Gibbs's efforts in the movement to abolish slavery helped both free blacks and their enslaved brethren. As the Civil War drew to a close, Gibbs left Philadelphia and journeyed to the South to help rebuild the former Confederate states and to educate the ex-slaves and poor whites who were left destitute in the wake of the bloody ravages of war.

===Move to the South===
On December 18, 1864, Gibbs announced his departure from the First African Presbyterian Church. One factor was "a bitter divorce" which "scandalized his Philadelphia congregation". He "was invited to go South for several months to look to the needs of Freedmen." His endeavor expanded into a project of several years, as Gibbs labored alongside other missionaries as part of the American Home Missionary Society. Gibbs arrived at New Bern, North Carolina, where he wrote a letter published in The Christian Recorder. He described postwar conditions: "The destitution and suffering of this people extended my wildest dream; old men and women bending to the ground, heads white with the frosts and hardships of many winters, as well as the innocent babe of a few weeks, contribute to make up this scene of misery." Gibbs eventually settled in Charleston, South Carolina, where he became established in a local church and opened a school for the children of freedmen in 1865, Wallingford Academy.

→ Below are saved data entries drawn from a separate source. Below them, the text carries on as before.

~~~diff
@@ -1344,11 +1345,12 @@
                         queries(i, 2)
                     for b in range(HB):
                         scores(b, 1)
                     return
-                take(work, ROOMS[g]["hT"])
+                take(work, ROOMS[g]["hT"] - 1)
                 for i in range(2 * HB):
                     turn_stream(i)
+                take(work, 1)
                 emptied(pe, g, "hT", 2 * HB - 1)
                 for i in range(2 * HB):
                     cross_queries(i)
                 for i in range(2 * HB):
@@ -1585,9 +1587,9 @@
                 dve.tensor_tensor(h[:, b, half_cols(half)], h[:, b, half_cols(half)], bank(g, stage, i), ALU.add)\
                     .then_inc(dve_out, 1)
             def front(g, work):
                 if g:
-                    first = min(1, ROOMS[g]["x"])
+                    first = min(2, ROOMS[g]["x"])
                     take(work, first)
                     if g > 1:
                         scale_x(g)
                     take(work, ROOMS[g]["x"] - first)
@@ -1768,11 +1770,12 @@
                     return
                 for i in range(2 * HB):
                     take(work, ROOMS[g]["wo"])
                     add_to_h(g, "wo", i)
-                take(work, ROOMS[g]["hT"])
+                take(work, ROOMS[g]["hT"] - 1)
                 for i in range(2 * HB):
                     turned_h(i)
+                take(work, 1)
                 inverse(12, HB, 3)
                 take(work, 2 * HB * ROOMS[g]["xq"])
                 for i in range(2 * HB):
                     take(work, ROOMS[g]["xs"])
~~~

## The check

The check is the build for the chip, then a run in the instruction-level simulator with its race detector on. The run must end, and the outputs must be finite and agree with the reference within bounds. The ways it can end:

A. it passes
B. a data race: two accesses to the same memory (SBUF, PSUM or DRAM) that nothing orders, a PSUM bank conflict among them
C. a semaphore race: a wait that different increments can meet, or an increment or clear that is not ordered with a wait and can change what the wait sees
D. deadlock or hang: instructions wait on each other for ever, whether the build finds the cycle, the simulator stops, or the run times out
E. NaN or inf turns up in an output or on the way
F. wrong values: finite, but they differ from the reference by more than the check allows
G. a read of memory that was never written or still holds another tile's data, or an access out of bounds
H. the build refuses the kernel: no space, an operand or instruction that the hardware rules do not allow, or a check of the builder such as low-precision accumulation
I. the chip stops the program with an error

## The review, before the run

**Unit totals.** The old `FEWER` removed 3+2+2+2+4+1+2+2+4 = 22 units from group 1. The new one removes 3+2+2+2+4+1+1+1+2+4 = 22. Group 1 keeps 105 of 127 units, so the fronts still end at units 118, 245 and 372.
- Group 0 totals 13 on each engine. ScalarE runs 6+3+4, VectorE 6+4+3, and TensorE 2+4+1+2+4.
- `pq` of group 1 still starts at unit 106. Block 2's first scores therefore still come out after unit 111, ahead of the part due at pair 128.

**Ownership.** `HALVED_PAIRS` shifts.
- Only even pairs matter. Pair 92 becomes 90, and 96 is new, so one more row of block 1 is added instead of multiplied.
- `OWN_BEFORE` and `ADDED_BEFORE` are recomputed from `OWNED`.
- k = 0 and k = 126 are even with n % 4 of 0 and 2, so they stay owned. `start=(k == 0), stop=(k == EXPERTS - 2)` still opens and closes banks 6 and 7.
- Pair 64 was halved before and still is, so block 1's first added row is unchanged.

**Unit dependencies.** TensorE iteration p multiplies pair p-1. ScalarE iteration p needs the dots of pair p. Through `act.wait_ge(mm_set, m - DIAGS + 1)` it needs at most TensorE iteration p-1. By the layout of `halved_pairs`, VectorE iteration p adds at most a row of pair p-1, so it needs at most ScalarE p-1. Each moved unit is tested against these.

Freedmen faced uncertainty as well as great opportunities. As early as 1866, the need for missionary activities among the freedmen was mentioned prominently in The First Annual Report of the General Assembly's Committee on Freedmen of the Presbyterian Church in the United States of America. The Report stated, "The condition of the freedmen, their native peculiarities, and the various influences to which they are subjected, have much to do in determining the success of missions, and the plan of the church's operation for their benefit." This same report also illuminated the perspective of Northern missionaries in dealing with the situation, saying that newly freed blacks are
passing through 'a howling wilderness' of social, political, and religious problems, as striking and peculiar as those found by the Israelites in their journey from the 'house of bondage' to the land of their fathers. And all these problems impinge upon the work of their religious education, in every branch of it, either directly or remotely.

Missionary activity in the South was not a new occurrence. The Great Awakening had been a period during which many missionaries evangelized in the region. In addition, contraband camps had been set up near many forts, and some missionaries lived and worked among them. Historian Steven Hahn has noted that:

The missionaries and reformers, charged as many were with evangelical fervor, sought not only to strike fatal blows against the institution of slavery but also to reshape the character and morals of the institutions direct victims. Assuming, for the most part, that the slaves had emerged from an experience of degradation and cultural barbarism, they expected to teach essential lessons in the proper conduct of faith, family, health, and livelihood as well as in the rudiments of reading and writing.

The established missionary work among freed blacks in the South was augmented by activities such as those of Gibbs. He believed in the power of education and the connection (expressed in the 1866 report) between religious duties and the task of uplifting nearly four million freedmen. In a letter to his old friend, Charles Barrett of Vermont, Gibbs proudly stated that he "had one school that daily average in Charleston, 1000, children, and some 20 teachers."

During his time in South Carolina, Gibbs also became involved in Republican political activities during Reconstruction. Gibbs participated in a meeting of black delegates who drafted a petition demanding that the educated of both races be allowed to vote, suggesting that he may have had some elitism. The petition also said "we do ask that if the ignorant white man is allowed to vote, that the ignorant colored man shall be allowed to vote also." Gibbs noted that, "If we can secure, for the next ten years, three clean shirts a week, a tooth brush, and spelling-book to every Freedman in South Carolina, I will go bail (a thing I seldom do) for the next hundred years, that we will have no more slavery, and both whites and blacks will be happier and better friends."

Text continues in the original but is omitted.